Teaching Philosophy


I Answer with My Life:  Life Histories of Women Teachers Working for Social Changeby Kathleen Casey sits on the shelf behind me.  I read this remarkable book in the year I finished my Ph. D., and I was wondering if it had been all worth it.  I had reached a summit, achieving the educational goal that had consumed me for years. And as I began to climb back down from that peak, I felt directionless without the compass that the degree had become. This book helped me find my way again.
The teachers it depicts "answer with their lives" -- meaning, they act rather than simply talk, and their lives reflect their philosophies. I had become more of a thinker than a doer, and something didn't feel right about that. So, this book offered me a different perspective, and reinforced what I felt deep inside:  that words and actions need to match.  I decided to work to become more like the teachers in the book. I’ve kept that book on my shelf as I have moved about the country.  When students ask me, "What do you think, what is your philosophy?" I hand them the book.  "I hope you can look at my life and see what I believe." That is, I now think, the highest goal.  

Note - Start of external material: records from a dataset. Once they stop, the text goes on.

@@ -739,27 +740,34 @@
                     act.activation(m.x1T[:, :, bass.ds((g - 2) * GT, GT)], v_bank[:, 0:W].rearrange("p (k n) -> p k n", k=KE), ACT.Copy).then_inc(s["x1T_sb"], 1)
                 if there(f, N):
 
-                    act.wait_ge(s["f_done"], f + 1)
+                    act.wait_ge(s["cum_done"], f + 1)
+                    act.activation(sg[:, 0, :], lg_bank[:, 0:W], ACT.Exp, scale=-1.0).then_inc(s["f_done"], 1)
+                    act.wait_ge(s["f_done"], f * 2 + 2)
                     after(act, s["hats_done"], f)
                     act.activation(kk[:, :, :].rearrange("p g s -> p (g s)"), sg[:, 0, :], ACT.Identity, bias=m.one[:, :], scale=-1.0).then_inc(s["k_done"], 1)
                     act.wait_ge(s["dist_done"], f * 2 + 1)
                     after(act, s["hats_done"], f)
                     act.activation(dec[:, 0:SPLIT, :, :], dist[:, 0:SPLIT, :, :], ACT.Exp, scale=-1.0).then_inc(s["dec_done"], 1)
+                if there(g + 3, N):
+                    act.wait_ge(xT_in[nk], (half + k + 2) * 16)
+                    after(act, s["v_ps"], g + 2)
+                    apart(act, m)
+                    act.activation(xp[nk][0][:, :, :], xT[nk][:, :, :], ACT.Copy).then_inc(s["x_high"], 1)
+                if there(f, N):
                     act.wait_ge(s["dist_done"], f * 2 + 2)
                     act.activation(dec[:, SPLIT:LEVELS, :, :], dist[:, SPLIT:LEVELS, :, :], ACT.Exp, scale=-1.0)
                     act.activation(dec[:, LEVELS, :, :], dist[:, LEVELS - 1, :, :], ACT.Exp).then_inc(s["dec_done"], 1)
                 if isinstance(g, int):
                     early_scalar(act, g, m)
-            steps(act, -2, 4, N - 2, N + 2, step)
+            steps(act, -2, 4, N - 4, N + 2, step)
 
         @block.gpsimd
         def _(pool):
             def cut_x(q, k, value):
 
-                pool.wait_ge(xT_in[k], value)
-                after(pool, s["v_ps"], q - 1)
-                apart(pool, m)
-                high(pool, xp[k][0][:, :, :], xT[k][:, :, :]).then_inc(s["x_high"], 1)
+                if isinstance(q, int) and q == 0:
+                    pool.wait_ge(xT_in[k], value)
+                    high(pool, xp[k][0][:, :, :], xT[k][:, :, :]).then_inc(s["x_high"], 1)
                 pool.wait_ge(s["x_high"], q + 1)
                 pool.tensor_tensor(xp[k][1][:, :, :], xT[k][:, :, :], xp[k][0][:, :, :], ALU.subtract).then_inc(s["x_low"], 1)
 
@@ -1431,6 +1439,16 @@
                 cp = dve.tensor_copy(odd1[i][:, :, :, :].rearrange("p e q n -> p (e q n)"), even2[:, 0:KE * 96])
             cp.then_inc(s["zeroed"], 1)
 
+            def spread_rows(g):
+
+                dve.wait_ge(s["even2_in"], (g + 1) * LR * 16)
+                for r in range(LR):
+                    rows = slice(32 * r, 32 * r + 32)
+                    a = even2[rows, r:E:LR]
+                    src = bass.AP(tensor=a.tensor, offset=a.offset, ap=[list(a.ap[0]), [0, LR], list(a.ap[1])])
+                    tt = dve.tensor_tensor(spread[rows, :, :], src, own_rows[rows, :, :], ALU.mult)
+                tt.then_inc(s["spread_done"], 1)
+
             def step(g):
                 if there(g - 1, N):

I’ve taught at a number of different universities, colleges, technical colleges, and high schools, but no matter where I have taught, and what else I have done, I have been a reader, writer, editor, and a teacher of readers, writers, and editors first.  I read.  I publish.  I edit.  I write.  And I model for students the possibilities inherent in a literary life.  Art can save the world; I know it because it has saved mine.  

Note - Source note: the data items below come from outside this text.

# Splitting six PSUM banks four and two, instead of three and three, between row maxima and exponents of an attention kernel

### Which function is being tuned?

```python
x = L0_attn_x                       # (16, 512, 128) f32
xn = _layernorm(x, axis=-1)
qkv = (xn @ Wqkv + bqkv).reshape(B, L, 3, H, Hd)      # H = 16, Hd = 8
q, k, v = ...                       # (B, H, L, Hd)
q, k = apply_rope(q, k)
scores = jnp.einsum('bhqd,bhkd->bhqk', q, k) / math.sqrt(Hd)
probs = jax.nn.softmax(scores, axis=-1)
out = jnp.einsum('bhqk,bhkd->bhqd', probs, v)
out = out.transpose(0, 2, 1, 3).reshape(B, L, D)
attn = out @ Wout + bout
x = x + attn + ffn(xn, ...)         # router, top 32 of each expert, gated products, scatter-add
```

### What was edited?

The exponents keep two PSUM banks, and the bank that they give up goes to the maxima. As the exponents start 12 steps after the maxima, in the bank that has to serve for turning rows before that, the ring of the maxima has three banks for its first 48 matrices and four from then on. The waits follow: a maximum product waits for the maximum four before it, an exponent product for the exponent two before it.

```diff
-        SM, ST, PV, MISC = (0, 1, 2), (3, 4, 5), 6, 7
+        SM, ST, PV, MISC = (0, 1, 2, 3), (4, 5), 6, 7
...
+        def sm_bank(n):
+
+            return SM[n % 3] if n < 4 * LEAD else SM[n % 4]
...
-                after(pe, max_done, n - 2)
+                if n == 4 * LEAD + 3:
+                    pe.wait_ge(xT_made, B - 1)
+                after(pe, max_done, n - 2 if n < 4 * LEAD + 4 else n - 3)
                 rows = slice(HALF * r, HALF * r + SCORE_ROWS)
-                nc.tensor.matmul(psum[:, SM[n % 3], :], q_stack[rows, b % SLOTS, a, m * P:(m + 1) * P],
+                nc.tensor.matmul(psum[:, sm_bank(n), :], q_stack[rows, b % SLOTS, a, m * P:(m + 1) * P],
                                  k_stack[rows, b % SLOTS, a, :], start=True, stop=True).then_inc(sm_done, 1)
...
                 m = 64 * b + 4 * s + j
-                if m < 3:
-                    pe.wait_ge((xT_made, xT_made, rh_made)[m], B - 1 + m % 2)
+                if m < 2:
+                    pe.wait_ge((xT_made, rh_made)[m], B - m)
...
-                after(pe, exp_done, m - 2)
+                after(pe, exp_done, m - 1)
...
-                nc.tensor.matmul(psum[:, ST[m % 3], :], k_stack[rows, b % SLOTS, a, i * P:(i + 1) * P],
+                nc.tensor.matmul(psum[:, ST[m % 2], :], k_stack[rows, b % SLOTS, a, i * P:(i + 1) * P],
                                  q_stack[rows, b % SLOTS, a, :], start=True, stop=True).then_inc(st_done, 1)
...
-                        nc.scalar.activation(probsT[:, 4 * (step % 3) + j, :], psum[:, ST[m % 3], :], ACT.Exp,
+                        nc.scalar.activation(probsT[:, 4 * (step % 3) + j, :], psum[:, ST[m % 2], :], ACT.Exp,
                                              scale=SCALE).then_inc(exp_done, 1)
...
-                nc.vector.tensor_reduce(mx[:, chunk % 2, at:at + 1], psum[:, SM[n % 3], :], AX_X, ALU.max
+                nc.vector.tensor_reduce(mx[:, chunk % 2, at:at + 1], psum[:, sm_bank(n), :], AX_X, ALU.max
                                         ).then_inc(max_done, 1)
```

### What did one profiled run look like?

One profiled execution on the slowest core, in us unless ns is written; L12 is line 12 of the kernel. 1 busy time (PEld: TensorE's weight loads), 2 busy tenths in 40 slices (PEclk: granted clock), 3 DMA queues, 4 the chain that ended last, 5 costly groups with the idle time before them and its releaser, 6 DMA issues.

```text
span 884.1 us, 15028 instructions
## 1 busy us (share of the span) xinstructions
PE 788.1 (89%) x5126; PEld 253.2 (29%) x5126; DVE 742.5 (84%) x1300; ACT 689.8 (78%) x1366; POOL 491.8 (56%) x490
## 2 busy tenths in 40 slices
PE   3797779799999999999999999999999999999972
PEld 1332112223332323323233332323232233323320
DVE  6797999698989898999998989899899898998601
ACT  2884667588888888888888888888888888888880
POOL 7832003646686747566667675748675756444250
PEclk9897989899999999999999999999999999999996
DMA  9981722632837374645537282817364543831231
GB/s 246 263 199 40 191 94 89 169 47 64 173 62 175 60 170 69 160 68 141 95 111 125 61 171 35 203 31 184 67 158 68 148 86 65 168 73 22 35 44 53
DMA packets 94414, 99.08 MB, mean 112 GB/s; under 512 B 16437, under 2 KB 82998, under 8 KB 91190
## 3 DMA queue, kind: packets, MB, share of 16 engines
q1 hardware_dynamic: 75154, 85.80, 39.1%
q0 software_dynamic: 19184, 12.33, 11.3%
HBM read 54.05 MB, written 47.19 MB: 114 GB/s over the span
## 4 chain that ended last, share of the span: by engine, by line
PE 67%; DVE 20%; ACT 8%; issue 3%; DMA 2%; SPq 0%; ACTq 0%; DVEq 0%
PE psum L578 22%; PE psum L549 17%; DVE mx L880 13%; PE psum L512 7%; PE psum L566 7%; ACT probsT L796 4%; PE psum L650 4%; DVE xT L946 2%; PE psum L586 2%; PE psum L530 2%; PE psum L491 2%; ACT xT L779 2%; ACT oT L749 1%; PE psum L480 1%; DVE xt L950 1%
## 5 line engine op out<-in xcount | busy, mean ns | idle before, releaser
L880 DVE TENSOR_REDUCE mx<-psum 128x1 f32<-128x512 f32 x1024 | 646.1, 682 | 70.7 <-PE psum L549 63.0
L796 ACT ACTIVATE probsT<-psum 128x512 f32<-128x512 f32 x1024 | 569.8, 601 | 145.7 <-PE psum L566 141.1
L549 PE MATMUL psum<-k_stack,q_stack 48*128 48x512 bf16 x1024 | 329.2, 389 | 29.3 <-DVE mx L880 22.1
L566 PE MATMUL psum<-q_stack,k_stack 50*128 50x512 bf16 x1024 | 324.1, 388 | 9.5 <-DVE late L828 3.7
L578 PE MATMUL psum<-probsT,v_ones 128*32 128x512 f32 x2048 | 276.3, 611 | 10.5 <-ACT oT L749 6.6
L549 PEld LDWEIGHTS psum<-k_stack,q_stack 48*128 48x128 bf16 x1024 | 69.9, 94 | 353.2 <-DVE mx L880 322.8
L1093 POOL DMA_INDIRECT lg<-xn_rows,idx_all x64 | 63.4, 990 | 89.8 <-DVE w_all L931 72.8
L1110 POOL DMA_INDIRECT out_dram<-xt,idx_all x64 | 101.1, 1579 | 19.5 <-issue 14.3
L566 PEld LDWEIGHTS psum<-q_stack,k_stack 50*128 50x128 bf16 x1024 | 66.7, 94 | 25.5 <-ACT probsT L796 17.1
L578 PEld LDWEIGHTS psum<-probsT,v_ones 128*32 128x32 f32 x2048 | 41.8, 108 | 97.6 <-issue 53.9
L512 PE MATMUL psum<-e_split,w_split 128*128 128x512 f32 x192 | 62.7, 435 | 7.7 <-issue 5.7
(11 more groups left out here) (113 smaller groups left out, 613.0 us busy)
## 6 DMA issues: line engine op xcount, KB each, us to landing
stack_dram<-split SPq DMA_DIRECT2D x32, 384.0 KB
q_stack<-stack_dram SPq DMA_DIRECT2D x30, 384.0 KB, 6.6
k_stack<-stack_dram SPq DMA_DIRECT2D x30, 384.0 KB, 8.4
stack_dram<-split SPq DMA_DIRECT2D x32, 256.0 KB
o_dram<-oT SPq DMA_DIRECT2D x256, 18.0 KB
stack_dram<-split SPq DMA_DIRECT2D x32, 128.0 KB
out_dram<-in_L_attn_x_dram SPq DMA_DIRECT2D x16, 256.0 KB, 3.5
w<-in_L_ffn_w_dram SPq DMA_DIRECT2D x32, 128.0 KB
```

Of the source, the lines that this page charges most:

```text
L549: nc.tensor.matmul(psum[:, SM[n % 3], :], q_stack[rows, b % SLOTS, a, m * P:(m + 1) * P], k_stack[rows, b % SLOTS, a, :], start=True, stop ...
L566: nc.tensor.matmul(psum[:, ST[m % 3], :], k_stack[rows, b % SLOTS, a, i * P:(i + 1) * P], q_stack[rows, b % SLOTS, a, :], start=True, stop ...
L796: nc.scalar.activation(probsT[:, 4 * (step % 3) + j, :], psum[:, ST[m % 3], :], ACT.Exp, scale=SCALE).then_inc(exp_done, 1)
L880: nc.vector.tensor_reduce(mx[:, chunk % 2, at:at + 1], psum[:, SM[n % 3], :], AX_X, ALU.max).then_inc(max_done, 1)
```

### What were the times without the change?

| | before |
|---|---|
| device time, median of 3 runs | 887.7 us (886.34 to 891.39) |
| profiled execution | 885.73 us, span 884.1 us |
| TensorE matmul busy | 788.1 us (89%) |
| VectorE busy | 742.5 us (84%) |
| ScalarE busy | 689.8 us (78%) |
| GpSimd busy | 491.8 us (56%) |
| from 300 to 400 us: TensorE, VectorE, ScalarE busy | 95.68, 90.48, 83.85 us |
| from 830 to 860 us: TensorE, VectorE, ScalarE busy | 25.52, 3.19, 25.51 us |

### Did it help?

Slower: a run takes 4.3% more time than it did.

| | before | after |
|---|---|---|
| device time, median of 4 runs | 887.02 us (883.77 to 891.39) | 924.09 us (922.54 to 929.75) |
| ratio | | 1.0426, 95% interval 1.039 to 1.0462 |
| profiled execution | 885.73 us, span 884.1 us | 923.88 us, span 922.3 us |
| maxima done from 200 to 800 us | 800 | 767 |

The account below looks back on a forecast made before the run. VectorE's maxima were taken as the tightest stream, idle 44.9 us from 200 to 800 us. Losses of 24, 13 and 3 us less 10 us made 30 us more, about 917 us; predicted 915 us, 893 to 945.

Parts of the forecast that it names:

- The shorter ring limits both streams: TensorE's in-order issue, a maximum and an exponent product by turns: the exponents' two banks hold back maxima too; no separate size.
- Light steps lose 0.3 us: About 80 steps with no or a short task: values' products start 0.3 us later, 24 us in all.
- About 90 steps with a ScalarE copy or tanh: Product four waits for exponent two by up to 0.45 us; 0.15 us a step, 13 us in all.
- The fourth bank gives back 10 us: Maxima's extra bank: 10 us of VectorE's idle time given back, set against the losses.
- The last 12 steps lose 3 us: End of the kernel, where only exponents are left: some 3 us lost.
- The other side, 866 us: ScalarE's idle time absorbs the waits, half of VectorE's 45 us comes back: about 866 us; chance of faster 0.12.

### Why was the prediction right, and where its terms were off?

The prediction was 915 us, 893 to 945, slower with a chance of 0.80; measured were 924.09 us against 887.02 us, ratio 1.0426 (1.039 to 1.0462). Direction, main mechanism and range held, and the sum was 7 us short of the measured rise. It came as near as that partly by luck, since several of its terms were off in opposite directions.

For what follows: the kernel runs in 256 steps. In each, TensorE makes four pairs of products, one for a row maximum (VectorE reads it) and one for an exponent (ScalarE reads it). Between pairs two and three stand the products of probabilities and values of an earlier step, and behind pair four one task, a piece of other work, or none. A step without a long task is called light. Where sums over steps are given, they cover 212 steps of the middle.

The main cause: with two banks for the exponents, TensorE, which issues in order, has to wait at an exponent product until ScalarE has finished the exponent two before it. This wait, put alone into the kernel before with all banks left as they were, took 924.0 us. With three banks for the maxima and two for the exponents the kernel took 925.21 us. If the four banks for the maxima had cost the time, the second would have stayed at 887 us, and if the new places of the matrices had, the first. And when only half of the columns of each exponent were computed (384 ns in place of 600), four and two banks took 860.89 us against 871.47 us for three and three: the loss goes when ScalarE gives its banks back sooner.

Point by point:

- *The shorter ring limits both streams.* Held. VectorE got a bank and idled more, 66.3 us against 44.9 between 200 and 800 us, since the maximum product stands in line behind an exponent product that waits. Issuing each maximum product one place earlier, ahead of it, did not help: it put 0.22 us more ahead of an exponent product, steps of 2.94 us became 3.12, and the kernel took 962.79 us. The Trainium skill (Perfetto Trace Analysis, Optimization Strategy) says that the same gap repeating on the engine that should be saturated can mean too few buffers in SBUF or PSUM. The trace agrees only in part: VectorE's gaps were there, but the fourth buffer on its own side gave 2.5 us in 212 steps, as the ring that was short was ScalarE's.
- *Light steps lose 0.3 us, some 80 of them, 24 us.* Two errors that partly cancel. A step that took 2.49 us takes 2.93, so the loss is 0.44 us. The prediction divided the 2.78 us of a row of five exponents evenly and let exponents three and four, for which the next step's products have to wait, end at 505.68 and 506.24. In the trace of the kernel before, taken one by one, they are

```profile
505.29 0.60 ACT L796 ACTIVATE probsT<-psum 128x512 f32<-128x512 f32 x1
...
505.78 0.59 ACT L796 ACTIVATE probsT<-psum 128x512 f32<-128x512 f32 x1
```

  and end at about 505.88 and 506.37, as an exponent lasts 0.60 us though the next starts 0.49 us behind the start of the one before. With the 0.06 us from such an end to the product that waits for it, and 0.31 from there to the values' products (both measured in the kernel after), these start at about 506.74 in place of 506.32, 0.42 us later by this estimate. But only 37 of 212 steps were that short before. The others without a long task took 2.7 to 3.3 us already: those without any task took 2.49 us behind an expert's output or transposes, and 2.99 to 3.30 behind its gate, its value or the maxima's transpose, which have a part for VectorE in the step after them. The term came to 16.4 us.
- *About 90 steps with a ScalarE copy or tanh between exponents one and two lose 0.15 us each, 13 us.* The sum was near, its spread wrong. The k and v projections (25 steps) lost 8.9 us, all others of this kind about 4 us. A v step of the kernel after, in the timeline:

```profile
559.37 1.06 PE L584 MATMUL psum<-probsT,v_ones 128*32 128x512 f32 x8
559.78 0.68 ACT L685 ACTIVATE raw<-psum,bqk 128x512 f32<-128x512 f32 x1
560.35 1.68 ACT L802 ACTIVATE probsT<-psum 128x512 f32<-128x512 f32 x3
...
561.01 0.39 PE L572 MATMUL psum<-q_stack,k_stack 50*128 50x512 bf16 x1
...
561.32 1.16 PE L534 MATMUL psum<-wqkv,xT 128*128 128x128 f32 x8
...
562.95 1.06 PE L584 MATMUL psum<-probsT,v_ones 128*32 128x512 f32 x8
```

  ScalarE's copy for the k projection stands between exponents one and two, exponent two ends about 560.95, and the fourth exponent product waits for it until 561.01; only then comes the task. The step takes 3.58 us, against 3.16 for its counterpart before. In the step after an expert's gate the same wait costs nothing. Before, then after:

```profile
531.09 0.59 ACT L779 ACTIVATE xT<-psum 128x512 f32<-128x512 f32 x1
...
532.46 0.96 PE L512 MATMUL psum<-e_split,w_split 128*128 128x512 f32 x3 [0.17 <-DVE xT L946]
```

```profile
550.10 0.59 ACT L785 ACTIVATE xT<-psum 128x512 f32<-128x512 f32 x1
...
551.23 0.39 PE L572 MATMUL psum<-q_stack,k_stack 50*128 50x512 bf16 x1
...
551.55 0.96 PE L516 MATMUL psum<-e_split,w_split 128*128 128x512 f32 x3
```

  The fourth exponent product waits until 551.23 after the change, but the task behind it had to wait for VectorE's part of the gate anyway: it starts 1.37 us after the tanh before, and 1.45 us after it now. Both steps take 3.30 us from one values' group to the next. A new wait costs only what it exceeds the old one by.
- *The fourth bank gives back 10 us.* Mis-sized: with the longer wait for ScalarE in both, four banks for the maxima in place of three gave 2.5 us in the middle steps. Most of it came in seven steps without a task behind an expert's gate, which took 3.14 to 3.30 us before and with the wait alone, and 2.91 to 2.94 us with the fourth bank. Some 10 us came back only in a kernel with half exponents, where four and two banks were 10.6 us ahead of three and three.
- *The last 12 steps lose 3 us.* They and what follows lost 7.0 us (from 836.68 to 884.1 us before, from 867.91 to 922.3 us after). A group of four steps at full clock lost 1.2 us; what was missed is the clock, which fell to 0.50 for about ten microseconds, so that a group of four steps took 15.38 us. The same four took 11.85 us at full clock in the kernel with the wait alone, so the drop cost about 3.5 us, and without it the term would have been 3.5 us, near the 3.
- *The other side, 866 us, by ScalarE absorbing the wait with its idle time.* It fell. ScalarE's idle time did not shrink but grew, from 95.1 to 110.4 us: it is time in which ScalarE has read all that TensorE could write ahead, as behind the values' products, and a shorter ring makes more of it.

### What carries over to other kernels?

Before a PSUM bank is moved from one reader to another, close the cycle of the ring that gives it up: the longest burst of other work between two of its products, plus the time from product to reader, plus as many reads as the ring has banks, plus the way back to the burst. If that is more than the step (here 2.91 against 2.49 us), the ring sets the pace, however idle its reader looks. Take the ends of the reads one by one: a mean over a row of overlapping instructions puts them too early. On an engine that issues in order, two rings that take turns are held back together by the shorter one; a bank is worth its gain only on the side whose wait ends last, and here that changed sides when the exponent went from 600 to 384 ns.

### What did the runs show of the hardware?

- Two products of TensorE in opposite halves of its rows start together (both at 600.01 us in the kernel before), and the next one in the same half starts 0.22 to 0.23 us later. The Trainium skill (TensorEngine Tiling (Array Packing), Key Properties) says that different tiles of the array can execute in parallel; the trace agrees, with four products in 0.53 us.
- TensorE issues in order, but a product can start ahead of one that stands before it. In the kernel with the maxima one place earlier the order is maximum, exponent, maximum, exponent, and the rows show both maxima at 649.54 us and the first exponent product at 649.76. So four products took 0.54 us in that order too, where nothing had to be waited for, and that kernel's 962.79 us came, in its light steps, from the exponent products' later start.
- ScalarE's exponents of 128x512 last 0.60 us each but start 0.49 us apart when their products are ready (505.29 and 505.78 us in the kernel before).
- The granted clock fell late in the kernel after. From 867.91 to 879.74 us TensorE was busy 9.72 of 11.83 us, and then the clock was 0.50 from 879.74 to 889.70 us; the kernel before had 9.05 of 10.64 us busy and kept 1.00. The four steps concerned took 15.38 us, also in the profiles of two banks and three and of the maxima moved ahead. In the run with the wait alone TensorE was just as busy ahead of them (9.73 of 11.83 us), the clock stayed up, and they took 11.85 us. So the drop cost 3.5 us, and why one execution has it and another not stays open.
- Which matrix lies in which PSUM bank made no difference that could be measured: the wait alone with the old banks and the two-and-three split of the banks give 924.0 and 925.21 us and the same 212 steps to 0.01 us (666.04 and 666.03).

Ultimately, I believe that all courses should use writing  as a means to learning content as well as to improve writing skill.  And a course that uses writing as a primary means of learning should be different than other courses.   We need to read together.  We need to read and write with our students.  We need workshop space.  We should use interdisciplinary teaching methods as well as offer interdisciplinary material.  Creating art about texts, building web pages, blogs, doing desktop publishing, conducting hands-on research experiments, and writing, writing, writing—these are all ways to challenge students.  The walls of the classroom should be permeable and what is learned in theory should be practiced in role playing, through creative projects, and through service learning.  The structure of the course should, finally, reflect the content.
 
For example, I often use a creative response assignment like this one:  the students prepare a visual representation--collage, drawing, painting, or cartoon--of a poem.  Before class starts, they hang their art work around the room and, then, circulate, looking for repeated symbolic patterns in their classmates’ offerings.  Next, students explain their representations.  Then, I have them write in class about the symbols they see before them. How do they help us understand the poem?  Ultimately, we discuss the relationship between symbols and meaning. And then students write their own poem using key symbols.  Similarly, many of my assignments draw on student creativity and imagination to reflect on metaphor, symbol, and representation.  

Overall, I feel that teaching should be much more like coaching basketball.  Sure, I could stand at center court during practice, describing to students how to dribble effectively. Or I could take the ball and show off my own talent by throwing free throw after free throw. Or I could show students examples of good games in writing or on film. All of these would help. But students would never learn how to play unless they did it themselves. The more time students spend on the court playing the game, the better they would become. Therefore, in my classes, I provide models for students on how to do good writing, analysis, debate and close reading--but then they must do it for themselves. Reading and writing are skills anyone can learn, and students must practice to improve!  Like the teachers in the book I keep on my shelf, I answer with my life.  Get out there and do it!